Got out into the sun with my coffee and noticed that the oat milk had ‘split’; which made me a bit sad, and that the wind had knocked four tiny tomatoes I’d just picked, the first of the crop, onto the floor: four small tomatoes rolled onto the concrete, and I felt sad. so small and insignificant in this huge world, my small tomatoes and small coffee and I cried, felt a deep pain of loss.
Sitting with my legs crossed on the lounger I relaxed back so my face was right in the sun. My palms upturned on my knees, I breathed deep into my centre, lower dantien, tanden, hara, and exhaled ‘haaa’ to start to move the energy of the pain of the past. The sun shone directly into my third eye, it felt good. I raised my hands above my head and felt the warmth and power of the sun raining down on me like a shower of golden light. I saw a spiral of light and called it Helios because it had been made by the sun! The spiral gave way to warmth and I placed my hands together at my solar plexus/heart chakras. We are of course in August, Leo, sun month and this felt a good way to release the sense of loss to the elements and the earth.
I continued focusing on my breath and felt a strong sense of my diaphragm moving and my body shifting downwards as I relaxed. I felt like I was relaxing into myself. Hearing the birds flying about me, my attention went to the space around me, the wind, the insects, the birds and far off a dog barking. All the time the sun was hot and comfortable, restful even, holding me in it’s embrace.
I was brought back by a cockerel saying hello! He obviously wanted my attention.
I felt much better after this short meditative ritual.
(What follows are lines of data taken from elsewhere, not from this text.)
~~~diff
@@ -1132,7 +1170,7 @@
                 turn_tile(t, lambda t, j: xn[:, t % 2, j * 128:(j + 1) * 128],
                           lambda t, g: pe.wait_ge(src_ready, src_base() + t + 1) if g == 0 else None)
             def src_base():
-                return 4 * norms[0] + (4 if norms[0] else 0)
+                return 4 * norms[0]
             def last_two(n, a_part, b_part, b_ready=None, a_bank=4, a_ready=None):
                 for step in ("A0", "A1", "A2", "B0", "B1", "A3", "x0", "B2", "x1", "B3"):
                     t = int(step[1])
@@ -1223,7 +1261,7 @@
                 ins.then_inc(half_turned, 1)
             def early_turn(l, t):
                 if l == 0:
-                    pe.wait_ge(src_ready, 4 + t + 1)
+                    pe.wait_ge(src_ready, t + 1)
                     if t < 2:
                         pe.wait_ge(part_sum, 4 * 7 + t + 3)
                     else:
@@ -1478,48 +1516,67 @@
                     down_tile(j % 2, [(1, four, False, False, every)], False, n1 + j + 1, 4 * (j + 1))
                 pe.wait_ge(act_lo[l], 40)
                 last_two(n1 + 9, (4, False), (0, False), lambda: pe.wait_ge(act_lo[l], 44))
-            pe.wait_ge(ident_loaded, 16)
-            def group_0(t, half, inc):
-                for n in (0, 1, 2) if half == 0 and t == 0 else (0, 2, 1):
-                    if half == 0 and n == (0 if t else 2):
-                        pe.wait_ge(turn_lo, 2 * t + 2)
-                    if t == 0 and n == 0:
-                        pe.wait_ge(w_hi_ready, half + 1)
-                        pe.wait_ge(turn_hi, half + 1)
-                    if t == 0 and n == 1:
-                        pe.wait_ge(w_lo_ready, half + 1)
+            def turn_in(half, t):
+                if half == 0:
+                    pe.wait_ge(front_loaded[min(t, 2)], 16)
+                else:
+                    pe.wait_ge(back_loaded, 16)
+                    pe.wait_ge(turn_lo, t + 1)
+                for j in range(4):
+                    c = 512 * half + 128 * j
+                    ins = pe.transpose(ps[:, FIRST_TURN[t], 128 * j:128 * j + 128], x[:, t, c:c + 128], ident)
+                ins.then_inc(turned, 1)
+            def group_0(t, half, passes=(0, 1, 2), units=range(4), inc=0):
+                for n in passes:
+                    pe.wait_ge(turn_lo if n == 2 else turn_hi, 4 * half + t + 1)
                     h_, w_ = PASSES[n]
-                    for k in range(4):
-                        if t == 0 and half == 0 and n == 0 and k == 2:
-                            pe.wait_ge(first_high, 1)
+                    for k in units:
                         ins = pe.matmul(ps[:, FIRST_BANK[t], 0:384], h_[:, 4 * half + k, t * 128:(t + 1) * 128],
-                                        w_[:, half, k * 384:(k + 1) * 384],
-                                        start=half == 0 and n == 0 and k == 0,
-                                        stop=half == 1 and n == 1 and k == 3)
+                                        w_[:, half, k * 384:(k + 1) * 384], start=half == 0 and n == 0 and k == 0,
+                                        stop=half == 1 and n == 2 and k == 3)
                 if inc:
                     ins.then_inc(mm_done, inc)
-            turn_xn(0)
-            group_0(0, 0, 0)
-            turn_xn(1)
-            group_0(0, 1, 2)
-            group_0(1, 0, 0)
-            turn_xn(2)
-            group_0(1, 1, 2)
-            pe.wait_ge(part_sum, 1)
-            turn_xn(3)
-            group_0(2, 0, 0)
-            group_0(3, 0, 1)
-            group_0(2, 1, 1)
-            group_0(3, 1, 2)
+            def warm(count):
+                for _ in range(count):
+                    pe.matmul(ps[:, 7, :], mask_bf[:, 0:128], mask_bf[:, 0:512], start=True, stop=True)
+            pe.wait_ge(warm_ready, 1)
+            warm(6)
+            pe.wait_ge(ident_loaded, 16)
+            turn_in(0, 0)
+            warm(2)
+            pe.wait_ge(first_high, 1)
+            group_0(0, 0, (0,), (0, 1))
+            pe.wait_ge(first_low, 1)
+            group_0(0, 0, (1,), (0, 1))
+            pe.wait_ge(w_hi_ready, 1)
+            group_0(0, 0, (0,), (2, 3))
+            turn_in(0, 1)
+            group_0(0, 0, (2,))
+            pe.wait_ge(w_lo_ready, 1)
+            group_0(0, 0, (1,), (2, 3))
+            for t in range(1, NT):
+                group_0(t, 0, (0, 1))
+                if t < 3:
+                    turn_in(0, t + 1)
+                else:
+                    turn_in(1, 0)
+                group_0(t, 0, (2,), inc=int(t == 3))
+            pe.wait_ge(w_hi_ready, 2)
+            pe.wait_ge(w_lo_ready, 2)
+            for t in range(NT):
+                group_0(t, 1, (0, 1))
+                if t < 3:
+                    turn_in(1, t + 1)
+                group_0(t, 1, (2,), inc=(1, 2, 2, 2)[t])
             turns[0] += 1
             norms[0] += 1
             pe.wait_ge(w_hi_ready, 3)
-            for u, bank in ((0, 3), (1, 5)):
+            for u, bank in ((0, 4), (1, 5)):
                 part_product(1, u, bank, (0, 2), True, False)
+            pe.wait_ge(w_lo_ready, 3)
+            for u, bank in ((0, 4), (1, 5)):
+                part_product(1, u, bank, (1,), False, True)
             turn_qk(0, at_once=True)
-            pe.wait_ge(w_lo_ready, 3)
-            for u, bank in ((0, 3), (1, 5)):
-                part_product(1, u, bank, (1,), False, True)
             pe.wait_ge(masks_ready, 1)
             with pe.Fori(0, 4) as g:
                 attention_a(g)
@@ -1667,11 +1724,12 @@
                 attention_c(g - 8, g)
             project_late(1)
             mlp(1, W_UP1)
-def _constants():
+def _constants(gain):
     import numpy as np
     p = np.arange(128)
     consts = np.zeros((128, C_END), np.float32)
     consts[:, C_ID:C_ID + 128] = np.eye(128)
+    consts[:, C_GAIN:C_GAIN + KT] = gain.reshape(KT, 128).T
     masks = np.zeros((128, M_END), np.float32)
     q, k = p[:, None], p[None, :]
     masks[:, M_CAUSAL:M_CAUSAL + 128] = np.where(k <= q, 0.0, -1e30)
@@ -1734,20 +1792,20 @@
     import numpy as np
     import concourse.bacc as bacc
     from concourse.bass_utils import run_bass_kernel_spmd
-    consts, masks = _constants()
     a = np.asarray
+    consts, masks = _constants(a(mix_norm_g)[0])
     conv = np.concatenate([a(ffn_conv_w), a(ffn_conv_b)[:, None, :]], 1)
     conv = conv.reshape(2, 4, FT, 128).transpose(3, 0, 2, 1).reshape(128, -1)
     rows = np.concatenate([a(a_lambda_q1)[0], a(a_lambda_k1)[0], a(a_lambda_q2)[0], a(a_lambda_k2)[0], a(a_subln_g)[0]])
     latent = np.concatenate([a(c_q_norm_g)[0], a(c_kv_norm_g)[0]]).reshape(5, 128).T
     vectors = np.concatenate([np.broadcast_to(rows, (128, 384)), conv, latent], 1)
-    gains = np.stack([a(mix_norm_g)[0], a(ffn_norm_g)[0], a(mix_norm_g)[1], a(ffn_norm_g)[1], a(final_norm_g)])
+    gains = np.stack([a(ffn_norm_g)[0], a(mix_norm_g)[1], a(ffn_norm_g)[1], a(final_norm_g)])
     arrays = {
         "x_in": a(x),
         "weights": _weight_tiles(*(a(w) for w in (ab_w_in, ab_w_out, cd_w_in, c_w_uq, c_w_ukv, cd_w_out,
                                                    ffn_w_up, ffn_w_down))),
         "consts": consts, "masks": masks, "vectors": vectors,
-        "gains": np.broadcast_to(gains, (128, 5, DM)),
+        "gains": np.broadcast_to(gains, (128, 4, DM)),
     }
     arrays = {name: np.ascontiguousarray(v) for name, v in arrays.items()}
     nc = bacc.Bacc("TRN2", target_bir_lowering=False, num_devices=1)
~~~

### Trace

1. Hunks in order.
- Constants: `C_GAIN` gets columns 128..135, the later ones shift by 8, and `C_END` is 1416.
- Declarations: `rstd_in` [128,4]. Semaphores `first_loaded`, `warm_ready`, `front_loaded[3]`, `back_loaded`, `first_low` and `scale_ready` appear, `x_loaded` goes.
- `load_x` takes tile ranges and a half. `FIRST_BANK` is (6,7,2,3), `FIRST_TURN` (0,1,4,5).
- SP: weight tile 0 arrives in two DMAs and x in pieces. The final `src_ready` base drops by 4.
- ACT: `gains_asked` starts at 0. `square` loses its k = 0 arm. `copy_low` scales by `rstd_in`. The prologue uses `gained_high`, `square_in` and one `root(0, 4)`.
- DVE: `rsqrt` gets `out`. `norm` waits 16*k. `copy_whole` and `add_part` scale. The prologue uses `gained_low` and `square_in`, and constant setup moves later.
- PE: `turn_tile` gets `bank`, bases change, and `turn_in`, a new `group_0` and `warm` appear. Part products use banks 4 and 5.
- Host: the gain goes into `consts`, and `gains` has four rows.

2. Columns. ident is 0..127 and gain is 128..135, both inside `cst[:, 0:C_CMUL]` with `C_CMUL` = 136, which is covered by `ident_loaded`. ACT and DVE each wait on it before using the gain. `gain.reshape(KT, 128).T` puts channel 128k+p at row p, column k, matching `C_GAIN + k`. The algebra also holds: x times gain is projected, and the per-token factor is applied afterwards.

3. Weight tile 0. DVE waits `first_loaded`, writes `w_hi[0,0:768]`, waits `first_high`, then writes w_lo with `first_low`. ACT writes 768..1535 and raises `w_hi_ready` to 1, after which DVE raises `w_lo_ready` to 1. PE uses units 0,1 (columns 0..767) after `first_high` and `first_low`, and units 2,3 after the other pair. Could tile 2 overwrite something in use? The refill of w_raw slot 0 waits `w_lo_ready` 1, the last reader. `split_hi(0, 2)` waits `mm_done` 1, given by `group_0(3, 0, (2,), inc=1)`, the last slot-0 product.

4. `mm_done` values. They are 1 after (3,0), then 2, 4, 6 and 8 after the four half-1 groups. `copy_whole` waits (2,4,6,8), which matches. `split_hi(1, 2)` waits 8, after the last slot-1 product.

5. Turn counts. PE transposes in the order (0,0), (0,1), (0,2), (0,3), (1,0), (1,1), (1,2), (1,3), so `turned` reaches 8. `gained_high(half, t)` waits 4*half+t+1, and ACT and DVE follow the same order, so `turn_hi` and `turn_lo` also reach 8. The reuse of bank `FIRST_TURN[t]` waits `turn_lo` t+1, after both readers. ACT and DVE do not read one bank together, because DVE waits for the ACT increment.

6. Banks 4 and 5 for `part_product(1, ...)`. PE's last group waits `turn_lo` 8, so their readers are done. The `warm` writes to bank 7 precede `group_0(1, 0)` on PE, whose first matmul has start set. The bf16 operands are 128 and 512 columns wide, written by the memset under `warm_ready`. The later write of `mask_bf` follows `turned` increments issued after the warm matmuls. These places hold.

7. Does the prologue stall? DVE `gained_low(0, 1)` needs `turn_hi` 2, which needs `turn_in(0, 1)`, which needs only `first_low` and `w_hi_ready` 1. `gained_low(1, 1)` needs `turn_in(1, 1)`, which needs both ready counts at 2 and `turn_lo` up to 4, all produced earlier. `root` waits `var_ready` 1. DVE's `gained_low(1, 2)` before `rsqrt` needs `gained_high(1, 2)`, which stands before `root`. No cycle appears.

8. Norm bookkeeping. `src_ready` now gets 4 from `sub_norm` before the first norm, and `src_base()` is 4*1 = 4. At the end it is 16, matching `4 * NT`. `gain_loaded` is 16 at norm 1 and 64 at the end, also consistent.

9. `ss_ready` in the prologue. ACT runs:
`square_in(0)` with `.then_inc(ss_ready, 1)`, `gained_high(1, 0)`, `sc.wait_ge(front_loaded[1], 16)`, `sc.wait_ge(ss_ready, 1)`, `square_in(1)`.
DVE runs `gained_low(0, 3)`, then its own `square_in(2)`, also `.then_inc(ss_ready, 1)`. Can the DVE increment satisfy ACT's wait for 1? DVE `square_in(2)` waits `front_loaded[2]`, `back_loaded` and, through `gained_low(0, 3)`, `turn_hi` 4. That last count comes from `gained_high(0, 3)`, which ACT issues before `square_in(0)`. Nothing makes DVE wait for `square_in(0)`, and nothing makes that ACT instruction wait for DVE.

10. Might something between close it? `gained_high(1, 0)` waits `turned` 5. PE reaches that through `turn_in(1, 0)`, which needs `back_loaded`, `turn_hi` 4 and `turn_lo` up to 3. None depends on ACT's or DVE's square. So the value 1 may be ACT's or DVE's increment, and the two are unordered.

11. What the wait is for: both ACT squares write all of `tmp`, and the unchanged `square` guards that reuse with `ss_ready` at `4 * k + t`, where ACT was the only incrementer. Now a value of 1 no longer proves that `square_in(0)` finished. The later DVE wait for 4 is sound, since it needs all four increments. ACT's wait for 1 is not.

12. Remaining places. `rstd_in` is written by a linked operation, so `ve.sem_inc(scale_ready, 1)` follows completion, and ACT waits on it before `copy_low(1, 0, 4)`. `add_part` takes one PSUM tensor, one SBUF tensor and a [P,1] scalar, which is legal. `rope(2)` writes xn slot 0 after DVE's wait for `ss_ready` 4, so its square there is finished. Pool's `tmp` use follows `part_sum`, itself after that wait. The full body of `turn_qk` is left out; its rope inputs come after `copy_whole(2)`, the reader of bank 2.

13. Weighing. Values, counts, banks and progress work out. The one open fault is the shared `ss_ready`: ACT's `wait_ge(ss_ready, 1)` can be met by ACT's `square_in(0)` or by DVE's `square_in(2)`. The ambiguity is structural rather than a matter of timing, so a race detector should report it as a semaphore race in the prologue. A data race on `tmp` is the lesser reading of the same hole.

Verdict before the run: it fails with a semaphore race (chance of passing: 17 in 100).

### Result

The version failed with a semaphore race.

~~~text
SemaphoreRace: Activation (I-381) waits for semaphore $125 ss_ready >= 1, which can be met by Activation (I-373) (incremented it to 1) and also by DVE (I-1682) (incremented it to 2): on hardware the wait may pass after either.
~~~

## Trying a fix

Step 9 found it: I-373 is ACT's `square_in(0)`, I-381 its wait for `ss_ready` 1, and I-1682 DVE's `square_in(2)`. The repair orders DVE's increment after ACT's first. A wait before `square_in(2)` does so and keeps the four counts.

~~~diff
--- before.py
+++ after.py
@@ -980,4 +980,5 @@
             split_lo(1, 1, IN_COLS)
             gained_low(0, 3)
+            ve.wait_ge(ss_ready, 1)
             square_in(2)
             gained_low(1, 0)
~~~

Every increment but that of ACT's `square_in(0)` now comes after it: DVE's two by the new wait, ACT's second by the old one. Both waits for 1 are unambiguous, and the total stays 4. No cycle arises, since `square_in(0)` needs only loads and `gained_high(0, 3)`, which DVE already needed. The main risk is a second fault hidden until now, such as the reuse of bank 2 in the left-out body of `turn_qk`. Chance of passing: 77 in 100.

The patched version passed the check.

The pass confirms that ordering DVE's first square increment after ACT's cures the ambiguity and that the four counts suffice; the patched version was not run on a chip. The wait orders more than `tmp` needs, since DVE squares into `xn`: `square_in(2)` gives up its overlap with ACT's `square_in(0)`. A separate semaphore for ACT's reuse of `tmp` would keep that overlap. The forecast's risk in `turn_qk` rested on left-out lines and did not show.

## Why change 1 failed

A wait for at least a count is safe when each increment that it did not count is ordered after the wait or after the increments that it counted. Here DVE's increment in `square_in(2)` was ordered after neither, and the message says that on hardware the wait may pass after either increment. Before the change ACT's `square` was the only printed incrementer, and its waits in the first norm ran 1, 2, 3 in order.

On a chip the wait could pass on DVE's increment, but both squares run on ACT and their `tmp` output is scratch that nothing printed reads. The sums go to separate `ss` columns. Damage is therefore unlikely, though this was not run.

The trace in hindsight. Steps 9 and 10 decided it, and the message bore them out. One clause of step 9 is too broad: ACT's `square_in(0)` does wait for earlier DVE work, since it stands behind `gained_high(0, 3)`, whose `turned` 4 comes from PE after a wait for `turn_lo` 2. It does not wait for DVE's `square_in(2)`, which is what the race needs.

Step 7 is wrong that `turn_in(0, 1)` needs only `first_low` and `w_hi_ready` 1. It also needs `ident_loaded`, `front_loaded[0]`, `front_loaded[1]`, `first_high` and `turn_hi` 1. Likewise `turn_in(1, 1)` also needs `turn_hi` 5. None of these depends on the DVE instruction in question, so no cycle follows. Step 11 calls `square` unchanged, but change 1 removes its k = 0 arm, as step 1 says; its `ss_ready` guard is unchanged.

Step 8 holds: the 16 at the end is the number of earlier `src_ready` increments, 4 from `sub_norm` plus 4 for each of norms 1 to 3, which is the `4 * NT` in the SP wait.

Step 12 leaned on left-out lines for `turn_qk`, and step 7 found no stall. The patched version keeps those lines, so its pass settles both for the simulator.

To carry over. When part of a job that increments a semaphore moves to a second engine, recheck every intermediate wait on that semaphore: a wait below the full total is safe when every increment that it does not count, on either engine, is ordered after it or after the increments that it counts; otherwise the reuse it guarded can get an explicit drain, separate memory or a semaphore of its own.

When I got up I noticed a flower had blossomed- it was a red nasturtium I had forgetten I’d planted in the rockery and it had come out for me today! This I took as a gift from my garden, but I had more challenges to face too, as there was trouble brewing on a group I admin. So often this happens as a test of some sort, testing my ability to keep calm and loving, fair and objective, and helpful as well. It happens so often I can almost predict when the issues will crop up and anticipate having to deal with the ‘outerness’ of my inner struggles and lessons.